Background: Malignant cells exhibit reduced period circadian regulator 3 (PER3) expression. However, the underlying mechanisms of variations in PER3 expression in cancers and the specific function of PER3 in tumor progression remain poorly understood.

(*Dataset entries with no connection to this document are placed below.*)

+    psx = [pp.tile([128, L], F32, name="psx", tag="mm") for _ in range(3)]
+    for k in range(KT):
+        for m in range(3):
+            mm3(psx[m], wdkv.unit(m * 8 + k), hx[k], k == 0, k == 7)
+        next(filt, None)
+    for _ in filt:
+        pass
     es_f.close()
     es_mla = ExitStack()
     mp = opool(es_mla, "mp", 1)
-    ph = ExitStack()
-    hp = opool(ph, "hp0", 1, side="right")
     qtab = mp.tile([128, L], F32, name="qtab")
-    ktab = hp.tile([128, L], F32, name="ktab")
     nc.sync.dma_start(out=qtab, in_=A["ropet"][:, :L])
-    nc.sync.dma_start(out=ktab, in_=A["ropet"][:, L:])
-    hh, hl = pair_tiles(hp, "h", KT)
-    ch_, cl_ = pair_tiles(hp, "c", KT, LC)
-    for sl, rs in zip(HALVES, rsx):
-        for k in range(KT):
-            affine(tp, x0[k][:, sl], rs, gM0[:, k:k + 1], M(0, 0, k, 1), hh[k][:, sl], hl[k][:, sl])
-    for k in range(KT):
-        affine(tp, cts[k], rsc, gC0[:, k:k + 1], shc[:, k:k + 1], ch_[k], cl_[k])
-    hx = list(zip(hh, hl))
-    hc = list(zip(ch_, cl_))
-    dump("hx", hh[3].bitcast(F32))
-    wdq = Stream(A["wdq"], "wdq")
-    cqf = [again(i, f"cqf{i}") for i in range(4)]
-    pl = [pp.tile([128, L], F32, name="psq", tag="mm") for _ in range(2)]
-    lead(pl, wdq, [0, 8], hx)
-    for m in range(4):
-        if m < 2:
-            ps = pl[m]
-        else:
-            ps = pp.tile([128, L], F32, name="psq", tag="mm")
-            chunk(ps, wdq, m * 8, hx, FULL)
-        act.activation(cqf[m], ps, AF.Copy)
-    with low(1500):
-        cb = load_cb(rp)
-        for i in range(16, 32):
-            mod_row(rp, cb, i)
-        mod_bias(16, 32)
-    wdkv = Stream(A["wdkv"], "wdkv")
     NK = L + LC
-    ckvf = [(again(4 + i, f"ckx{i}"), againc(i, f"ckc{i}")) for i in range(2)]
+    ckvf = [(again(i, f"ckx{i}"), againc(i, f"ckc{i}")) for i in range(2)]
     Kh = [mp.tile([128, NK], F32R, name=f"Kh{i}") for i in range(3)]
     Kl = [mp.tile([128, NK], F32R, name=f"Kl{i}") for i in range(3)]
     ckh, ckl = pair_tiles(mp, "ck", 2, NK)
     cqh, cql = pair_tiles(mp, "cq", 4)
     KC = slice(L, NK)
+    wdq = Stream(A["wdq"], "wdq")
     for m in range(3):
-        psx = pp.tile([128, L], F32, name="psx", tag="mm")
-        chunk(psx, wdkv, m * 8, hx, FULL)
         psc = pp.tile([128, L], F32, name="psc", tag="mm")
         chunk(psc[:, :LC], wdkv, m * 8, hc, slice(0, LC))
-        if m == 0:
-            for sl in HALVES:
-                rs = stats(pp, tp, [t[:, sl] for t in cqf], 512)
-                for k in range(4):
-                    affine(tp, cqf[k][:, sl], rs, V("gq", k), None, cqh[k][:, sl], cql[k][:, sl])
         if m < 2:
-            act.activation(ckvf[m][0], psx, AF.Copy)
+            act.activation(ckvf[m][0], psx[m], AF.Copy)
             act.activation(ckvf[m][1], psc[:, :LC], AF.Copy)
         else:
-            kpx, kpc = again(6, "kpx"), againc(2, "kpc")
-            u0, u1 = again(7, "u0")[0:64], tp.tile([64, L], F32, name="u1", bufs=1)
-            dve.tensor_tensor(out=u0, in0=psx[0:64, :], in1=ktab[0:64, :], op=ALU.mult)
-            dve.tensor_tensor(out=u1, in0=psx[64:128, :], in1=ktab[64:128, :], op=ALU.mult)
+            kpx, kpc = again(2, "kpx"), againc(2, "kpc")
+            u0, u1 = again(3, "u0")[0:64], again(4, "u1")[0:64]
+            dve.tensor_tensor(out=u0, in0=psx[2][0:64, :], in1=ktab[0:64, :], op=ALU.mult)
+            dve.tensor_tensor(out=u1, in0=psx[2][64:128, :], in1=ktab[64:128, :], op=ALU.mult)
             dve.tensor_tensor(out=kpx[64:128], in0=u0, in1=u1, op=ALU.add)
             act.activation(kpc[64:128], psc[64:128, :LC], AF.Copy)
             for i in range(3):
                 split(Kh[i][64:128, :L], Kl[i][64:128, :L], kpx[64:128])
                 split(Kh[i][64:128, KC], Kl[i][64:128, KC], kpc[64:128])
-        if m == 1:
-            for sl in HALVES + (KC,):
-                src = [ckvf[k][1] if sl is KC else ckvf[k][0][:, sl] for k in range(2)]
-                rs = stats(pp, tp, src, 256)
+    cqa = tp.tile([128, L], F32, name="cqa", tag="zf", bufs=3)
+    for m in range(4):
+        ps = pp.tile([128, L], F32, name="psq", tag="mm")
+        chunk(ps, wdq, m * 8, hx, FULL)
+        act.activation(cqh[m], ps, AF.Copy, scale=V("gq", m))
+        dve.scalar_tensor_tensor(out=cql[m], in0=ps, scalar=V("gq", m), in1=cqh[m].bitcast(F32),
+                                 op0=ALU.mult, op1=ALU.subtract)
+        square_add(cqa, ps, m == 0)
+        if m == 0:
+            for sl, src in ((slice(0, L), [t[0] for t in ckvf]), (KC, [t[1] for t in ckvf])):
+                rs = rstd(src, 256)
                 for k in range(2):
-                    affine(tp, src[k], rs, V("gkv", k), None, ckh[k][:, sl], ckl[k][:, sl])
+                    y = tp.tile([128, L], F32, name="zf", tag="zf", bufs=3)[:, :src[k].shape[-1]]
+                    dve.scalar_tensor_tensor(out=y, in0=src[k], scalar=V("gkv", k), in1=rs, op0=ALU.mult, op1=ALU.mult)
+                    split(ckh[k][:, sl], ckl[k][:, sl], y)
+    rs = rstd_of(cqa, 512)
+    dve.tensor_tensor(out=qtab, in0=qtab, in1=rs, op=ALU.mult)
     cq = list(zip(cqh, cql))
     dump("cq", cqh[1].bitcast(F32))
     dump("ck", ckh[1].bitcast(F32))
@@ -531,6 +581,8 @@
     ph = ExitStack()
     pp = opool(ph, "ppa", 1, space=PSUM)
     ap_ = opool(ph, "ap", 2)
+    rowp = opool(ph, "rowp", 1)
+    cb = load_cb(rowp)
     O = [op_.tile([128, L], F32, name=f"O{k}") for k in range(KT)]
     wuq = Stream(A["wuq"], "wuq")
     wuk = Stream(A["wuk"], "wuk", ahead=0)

Results: We explored multiple public databases, conducted bioinformatics analyses, and performed in vitro and in vivo experiments for validation. We found PER3 expression was decreased in most types of cancers, and PER3 downregulation was associated with a poor prognosis in 8 types of cancer. PER3 promoter methylation levels were increased in 11 types of cancer. Promoter hypermethylation (CpG islands [CGIs] cg12258811 and cg14204433) correlated with decreased PER3 expression in six cancers (breast invasive carcinoma, colon adenocarcinoma, head and neck squamous cell carcinoma, kidney renal papillary cell carcinoma [KIRP], lung adenocarcinoma [LUAD], and uterine corpus endometrial carcinoma). CGI cg12258811 hypermethylation was associated with reduced survival time and advanced cancer stages. Moreover, the bisulfite pyrosequencing assay confirmed CGI cg12258811 hypermethylation and its negative correlation with PER3 expression. In vitro and in vivo experiments demonstrated that PER3 inhibited KIRP and LUAD progression. Decitabine enhanced PER3 expression and inhibited KIRP cell functions by reducing promoter (cg12258811) methylation level.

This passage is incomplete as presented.